At this point, my top level Mediawiki is working again, but none of my mod_rewrite virtual hosts are working.
Turns out the new release was incompatible with one of my existing mod_rewrite rules.
This was not especially easy to diagnose under pressure. You can’t activate the mod_rewrite log facility on the custom pair installation. In a message you can only view from the Account Center:
[Mon Jul 16 11:50:52 2007] [alert]
/usr/www/users/foo/.htaccess: RewriteLogLevel not allowed here
[Mon Jul 16 11:49:39 2007] [alert]
/usr/www/users/foo/.htaccess: RewriteLog not allowed here
A frantic bout of commenting out different random fragments of mod_rewrite rules in my .htaccess file determined that one of my existing rewrite rules no longer works the same way, but instead leads to the deadly “no input specified” error for the site involved.

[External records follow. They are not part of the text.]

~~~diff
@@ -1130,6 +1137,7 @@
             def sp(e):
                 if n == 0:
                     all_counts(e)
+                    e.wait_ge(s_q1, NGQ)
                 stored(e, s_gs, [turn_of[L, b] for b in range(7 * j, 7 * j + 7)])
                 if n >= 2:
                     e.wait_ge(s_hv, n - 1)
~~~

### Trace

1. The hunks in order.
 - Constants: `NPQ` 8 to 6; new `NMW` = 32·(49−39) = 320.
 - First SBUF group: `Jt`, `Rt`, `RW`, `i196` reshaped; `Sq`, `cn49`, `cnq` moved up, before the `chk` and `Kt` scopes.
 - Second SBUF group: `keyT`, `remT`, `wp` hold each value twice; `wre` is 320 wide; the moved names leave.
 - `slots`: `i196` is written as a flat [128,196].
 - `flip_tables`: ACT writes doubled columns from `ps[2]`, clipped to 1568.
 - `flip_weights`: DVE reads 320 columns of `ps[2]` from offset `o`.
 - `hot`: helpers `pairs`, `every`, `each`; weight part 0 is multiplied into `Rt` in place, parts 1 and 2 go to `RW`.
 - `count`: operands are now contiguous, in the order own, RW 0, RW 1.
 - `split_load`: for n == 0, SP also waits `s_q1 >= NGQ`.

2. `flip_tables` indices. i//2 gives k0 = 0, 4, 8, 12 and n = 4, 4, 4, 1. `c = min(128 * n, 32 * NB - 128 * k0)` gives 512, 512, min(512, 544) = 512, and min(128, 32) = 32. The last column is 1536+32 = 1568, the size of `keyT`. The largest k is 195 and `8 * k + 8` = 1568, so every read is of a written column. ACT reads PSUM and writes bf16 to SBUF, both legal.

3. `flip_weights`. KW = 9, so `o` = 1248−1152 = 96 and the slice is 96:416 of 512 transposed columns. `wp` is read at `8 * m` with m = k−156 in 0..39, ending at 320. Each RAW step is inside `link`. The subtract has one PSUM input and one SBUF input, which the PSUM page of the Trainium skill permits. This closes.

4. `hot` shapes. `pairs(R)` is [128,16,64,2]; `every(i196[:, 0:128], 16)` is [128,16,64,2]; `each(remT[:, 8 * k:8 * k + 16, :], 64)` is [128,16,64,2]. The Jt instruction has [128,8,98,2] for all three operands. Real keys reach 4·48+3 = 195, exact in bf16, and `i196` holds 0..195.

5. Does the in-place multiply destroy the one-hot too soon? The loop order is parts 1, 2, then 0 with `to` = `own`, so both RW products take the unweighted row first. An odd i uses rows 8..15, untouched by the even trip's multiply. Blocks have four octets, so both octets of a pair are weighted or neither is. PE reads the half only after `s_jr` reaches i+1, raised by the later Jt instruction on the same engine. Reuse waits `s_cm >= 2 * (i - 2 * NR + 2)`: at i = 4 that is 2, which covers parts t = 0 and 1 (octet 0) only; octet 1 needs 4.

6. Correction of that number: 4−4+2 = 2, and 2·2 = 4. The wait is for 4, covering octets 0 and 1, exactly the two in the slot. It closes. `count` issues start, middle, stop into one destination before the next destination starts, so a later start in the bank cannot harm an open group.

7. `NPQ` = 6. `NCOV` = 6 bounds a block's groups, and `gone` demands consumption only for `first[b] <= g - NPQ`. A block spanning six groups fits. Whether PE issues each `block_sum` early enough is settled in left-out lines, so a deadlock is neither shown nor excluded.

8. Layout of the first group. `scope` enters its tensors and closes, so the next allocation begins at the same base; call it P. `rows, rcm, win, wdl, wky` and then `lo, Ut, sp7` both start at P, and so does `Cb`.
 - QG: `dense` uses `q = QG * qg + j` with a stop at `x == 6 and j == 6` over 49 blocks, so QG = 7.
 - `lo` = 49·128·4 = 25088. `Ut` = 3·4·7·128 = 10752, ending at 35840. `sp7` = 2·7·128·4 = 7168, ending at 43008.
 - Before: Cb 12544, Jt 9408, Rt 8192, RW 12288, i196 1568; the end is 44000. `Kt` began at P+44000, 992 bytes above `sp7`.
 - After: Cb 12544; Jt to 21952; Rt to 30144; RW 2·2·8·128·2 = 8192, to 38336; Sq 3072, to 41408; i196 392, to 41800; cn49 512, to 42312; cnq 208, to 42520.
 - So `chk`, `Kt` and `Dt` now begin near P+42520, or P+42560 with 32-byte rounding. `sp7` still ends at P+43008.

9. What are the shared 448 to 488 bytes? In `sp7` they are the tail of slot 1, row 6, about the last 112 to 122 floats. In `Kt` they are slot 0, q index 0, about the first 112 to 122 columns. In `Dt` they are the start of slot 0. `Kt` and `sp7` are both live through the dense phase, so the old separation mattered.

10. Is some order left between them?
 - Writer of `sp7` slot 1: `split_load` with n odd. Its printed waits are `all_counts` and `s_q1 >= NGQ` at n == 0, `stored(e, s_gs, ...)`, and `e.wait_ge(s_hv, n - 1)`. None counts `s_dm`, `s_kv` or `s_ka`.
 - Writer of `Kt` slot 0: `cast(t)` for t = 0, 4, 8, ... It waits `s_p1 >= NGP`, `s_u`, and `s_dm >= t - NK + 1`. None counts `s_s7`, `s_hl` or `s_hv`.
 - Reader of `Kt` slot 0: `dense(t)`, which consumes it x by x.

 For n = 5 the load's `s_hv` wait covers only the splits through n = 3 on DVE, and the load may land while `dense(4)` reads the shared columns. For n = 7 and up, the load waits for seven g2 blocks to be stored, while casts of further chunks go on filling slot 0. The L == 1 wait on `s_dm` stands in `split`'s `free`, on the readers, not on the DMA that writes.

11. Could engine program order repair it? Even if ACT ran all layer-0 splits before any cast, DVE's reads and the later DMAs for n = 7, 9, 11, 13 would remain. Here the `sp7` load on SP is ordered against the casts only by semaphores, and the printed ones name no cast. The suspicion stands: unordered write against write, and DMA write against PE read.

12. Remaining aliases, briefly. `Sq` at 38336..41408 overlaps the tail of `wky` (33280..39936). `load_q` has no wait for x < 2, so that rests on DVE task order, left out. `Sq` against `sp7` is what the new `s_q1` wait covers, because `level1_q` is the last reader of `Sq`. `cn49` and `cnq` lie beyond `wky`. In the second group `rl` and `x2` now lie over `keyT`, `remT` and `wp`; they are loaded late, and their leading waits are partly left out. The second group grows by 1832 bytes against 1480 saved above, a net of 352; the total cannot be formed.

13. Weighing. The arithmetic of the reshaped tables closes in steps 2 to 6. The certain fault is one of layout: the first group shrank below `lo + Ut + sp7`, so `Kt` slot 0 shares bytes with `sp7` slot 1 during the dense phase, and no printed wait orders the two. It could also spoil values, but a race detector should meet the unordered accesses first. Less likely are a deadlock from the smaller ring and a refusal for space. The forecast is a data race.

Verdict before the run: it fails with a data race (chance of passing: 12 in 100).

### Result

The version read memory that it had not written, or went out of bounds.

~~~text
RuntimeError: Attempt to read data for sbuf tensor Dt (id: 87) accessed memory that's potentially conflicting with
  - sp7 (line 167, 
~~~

I love the stability and security and support I get from pair, but I’m consistently less enthusiastic about their ability and willingness to communicate vital restrictions or requirements up front. Their 6.2-upgrade document is a terse smattering of tidbits.
I filled out a customer response survey from pair at some point in the last year, and I pointedly said exactly that.
It’s a lesson they still need to learn. I don’t understand it from a business perspective either, because up front communication is far less expensive than one-on-one support tickets.
At the end of the day I do have my site working again, and I have a strong preference to stick with the devil I know, and this probably won’t come around again until FreeBSD 9.3 But why the four hours of extraterrestrial fire drill? It makes no sense.